_Records for the exercise_.
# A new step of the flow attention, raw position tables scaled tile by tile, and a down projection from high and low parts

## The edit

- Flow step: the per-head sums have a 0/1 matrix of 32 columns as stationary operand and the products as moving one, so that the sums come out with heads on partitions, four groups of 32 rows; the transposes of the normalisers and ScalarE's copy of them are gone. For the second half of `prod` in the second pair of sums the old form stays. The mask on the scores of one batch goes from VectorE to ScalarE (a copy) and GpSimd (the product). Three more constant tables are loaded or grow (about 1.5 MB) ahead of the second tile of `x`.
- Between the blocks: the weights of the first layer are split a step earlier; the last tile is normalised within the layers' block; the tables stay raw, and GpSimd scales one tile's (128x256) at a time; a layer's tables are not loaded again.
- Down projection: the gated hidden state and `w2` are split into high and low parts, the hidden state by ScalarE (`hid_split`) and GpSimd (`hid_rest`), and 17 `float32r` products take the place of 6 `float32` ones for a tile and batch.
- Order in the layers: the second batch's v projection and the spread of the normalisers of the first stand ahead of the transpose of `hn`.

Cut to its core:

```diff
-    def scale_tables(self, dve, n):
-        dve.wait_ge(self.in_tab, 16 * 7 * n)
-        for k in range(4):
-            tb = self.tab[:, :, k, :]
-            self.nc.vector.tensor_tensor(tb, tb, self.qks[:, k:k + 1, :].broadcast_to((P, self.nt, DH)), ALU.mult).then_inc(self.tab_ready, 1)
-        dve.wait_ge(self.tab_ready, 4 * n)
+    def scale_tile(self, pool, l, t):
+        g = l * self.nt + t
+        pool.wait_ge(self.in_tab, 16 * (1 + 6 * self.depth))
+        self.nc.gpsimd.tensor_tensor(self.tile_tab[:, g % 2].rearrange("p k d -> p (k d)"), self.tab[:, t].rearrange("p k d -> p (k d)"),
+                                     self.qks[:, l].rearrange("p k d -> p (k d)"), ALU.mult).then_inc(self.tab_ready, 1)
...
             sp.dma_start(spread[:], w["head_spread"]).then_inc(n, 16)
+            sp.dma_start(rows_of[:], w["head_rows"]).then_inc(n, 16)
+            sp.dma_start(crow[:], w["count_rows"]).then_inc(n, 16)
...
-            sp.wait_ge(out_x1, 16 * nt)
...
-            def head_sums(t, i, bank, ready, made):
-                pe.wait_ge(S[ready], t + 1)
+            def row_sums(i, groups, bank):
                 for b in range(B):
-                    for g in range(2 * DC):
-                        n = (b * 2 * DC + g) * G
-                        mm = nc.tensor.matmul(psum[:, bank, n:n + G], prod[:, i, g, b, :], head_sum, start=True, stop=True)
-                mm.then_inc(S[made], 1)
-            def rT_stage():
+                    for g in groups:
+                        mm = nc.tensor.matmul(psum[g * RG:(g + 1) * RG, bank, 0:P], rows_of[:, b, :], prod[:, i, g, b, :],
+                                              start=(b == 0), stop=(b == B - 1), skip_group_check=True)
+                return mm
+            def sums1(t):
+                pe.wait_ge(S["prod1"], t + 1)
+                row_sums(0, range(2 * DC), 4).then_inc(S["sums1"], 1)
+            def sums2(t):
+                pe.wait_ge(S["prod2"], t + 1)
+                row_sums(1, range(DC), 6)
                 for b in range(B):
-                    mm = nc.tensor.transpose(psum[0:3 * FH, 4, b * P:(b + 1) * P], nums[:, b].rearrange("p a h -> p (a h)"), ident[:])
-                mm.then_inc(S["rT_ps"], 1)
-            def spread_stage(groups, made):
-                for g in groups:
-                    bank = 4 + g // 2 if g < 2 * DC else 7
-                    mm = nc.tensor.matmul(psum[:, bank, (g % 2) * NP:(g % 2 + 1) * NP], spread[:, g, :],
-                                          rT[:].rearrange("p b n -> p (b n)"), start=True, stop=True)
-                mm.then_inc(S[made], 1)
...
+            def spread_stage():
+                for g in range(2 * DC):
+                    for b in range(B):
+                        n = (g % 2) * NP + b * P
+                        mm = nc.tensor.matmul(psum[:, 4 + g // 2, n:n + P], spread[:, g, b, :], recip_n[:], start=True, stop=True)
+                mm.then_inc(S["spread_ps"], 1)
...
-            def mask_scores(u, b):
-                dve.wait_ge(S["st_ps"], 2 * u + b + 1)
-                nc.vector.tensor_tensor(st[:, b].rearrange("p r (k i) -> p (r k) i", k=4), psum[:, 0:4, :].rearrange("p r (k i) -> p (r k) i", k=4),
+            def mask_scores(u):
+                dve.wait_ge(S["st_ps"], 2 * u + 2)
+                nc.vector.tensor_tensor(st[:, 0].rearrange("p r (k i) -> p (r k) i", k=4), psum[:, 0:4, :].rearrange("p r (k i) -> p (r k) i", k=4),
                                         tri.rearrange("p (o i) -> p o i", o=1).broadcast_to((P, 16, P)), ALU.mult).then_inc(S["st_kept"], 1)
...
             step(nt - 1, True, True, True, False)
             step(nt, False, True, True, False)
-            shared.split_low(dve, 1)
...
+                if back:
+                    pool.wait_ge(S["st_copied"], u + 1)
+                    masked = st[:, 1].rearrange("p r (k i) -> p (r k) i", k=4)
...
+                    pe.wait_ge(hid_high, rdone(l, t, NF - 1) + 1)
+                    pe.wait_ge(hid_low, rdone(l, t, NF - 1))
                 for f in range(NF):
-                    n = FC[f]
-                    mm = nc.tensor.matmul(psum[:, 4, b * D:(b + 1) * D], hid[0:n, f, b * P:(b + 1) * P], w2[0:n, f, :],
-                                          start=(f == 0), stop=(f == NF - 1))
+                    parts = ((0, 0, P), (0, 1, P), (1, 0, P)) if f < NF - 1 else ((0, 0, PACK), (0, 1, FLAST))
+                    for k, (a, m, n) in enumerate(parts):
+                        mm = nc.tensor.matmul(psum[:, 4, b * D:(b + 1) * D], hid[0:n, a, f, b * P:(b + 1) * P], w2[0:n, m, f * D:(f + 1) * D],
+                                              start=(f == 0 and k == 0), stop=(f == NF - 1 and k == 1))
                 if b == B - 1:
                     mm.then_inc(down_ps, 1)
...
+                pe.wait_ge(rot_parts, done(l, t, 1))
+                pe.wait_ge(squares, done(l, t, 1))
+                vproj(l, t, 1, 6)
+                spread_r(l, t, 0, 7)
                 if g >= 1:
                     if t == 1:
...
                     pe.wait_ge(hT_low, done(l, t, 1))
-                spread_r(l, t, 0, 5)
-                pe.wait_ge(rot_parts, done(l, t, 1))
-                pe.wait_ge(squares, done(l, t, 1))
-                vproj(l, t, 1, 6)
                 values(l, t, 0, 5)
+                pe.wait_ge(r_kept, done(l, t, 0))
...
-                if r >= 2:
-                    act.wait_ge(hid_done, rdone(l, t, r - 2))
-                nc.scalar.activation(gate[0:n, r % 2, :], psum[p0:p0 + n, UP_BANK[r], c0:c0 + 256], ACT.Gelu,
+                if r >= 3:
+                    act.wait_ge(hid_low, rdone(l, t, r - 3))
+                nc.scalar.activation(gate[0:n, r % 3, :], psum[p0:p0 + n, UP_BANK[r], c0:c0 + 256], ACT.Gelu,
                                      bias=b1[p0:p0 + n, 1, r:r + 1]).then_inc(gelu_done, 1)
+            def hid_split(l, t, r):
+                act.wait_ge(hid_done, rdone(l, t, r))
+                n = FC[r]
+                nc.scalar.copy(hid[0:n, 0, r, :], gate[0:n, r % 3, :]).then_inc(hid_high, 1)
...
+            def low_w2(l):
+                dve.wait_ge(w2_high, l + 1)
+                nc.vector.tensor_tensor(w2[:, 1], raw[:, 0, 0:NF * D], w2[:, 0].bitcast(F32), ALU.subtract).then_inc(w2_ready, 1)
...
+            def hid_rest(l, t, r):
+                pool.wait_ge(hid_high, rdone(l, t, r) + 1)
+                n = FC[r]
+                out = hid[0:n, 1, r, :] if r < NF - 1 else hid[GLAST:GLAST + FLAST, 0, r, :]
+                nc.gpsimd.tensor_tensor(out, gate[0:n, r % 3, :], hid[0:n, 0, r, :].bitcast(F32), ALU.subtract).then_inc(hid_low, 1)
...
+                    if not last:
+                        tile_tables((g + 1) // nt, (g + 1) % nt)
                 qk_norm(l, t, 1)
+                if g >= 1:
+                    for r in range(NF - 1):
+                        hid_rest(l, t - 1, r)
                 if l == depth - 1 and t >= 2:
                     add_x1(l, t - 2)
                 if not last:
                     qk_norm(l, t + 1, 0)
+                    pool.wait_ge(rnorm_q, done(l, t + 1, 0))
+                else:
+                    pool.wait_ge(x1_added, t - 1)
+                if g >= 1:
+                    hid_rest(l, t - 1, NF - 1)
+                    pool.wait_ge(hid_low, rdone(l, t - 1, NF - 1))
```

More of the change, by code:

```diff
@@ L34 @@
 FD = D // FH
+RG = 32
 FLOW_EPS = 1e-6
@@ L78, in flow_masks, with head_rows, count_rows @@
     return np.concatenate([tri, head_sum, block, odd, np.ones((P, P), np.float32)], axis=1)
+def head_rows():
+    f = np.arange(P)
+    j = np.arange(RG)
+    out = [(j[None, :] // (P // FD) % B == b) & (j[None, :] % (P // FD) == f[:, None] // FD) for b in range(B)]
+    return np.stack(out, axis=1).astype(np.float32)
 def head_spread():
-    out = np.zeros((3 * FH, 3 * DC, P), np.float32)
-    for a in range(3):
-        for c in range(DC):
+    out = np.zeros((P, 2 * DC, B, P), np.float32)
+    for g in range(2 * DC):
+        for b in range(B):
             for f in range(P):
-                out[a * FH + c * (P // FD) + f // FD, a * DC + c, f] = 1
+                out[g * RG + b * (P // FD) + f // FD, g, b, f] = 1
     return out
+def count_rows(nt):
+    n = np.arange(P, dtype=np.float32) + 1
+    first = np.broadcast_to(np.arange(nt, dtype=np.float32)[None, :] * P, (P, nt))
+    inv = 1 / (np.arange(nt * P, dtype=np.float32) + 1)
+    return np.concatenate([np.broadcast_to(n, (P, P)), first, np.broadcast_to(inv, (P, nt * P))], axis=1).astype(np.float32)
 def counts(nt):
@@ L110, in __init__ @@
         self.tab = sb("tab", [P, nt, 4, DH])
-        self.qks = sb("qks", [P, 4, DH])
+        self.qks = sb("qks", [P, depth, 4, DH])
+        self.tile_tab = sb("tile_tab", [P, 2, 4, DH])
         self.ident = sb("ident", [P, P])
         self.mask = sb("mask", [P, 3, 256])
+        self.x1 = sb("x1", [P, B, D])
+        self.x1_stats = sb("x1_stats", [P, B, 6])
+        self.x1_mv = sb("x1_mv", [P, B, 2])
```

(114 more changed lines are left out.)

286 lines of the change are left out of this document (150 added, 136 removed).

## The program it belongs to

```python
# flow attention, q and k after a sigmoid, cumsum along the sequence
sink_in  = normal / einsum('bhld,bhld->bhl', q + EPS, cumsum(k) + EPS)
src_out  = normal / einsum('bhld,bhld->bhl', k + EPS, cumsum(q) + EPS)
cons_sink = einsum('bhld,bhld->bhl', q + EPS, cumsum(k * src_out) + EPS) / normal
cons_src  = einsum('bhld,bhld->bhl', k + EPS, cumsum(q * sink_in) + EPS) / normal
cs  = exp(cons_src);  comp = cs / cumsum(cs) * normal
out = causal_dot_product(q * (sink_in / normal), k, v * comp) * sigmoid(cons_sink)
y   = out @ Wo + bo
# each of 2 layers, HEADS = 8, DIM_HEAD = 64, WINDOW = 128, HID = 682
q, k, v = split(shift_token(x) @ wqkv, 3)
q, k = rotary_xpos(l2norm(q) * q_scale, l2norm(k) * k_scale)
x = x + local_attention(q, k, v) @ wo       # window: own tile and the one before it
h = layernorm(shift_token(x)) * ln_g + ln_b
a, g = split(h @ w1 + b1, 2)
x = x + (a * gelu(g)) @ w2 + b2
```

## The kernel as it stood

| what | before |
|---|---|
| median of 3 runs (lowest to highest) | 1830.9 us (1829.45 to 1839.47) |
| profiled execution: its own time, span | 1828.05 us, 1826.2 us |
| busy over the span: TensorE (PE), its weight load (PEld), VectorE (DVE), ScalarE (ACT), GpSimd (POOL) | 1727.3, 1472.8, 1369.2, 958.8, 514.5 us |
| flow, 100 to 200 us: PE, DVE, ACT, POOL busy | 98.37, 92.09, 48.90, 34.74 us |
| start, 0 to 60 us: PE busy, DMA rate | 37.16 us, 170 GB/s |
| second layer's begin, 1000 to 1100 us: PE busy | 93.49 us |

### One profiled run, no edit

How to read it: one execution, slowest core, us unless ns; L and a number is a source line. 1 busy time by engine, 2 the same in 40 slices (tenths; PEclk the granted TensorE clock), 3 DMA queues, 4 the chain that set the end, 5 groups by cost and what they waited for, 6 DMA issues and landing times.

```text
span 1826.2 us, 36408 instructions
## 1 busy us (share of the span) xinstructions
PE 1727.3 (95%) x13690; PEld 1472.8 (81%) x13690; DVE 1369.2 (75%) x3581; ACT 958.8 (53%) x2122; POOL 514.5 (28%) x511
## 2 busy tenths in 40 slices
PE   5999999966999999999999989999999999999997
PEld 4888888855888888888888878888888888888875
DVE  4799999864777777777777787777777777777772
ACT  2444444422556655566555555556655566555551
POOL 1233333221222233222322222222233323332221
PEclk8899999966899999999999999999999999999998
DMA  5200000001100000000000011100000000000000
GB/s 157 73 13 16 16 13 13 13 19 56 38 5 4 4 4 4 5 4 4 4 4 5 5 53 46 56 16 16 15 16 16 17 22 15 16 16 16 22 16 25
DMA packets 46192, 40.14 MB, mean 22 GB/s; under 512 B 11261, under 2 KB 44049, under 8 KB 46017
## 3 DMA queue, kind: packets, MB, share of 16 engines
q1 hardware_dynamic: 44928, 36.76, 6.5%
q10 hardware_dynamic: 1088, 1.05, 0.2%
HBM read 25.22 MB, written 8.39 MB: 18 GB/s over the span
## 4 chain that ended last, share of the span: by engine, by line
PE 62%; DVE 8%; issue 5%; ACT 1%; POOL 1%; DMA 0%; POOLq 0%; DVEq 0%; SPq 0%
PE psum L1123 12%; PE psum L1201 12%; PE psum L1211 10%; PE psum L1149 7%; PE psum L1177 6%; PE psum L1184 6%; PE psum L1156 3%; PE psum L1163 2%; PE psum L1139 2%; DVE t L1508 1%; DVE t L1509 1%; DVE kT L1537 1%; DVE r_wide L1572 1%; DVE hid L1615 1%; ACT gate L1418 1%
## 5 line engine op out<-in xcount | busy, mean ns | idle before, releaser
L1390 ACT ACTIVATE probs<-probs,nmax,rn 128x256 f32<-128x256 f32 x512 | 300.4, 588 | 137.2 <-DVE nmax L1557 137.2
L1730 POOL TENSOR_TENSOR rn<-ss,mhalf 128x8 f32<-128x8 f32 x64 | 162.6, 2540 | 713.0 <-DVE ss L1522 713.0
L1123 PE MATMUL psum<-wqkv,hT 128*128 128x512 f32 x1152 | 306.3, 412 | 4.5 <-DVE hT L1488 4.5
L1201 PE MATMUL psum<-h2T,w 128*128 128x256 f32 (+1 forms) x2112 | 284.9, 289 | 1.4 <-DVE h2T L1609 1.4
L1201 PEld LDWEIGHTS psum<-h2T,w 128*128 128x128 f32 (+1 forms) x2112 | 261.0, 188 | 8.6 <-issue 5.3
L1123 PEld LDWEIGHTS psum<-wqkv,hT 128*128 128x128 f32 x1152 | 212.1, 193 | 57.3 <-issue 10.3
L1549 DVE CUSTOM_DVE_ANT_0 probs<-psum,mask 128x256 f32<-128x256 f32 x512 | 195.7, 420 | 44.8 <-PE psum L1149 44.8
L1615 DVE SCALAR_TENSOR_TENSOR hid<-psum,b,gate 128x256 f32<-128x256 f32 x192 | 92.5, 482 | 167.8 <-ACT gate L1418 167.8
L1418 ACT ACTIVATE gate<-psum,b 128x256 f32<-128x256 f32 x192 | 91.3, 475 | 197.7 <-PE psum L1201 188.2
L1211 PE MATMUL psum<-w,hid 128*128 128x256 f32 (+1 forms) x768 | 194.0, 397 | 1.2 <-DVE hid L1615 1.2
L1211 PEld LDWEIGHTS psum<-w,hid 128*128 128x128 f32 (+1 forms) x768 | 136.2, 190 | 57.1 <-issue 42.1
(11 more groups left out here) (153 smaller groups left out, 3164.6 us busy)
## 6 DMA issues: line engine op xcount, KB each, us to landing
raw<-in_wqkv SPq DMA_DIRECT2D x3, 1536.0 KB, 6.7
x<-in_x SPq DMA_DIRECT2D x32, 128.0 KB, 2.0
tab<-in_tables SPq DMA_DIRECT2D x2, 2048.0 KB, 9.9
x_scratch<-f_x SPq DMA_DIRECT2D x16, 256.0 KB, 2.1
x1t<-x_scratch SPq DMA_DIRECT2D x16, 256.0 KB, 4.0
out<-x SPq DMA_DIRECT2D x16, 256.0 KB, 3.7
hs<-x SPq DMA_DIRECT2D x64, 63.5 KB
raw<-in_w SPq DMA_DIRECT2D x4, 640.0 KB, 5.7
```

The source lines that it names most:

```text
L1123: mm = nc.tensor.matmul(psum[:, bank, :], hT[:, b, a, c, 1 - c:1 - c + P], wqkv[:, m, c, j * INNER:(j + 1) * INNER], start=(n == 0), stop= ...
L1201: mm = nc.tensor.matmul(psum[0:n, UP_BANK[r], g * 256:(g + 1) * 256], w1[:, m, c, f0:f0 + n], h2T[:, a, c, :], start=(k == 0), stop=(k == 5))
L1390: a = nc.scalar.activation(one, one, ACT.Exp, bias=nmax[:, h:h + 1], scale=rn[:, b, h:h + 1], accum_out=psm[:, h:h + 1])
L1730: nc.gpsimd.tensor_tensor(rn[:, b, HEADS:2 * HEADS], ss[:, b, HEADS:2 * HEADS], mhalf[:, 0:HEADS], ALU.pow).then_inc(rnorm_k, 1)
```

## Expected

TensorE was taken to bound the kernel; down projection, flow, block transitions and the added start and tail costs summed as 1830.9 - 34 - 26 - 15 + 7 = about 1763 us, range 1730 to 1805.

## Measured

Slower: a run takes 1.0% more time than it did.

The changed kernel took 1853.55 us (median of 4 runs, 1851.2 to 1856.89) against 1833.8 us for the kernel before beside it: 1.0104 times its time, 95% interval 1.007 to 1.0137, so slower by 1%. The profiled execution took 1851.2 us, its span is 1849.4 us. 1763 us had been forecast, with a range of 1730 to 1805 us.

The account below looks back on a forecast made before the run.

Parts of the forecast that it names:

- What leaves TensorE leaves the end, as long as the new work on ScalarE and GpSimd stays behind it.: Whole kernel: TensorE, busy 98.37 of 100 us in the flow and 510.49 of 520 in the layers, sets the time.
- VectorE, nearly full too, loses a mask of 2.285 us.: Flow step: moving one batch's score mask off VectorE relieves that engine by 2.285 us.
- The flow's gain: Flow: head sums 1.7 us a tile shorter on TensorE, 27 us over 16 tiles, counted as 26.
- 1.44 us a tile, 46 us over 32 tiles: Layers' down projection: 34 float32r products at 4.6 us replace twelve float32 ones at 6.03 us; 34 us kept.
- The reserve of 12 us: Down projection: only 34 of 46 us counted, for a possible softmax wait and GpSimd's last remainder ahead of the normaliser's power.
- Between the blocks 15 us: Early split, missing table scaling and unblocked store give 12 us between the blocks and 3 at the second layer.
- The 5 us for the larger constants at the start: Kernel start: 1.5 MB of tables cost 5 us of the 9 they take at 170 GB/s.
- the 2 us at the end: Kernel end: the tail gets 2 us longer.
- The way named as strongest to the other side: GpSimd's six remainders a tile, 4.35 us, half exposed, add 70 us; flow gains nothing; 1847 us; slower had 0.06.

_Task prompt_. What lines in the material above include "bitcast"? Copy every one of them.

_Task result_.
+                nc.vector.tensor_tensor(w2[:, 1], raw[:, 0, 0:NF * D], w2[:, 0].bitcast(F32), ALU.subtract).then_inc(w2_ready, 1)
+                nc.gpsimd.tensor_tensor(out, gate[0:n, r % 3, :], hid[0:n, 0, r, :].bitcast(F32), ALU.subtract).then_inc(hid_low, 1)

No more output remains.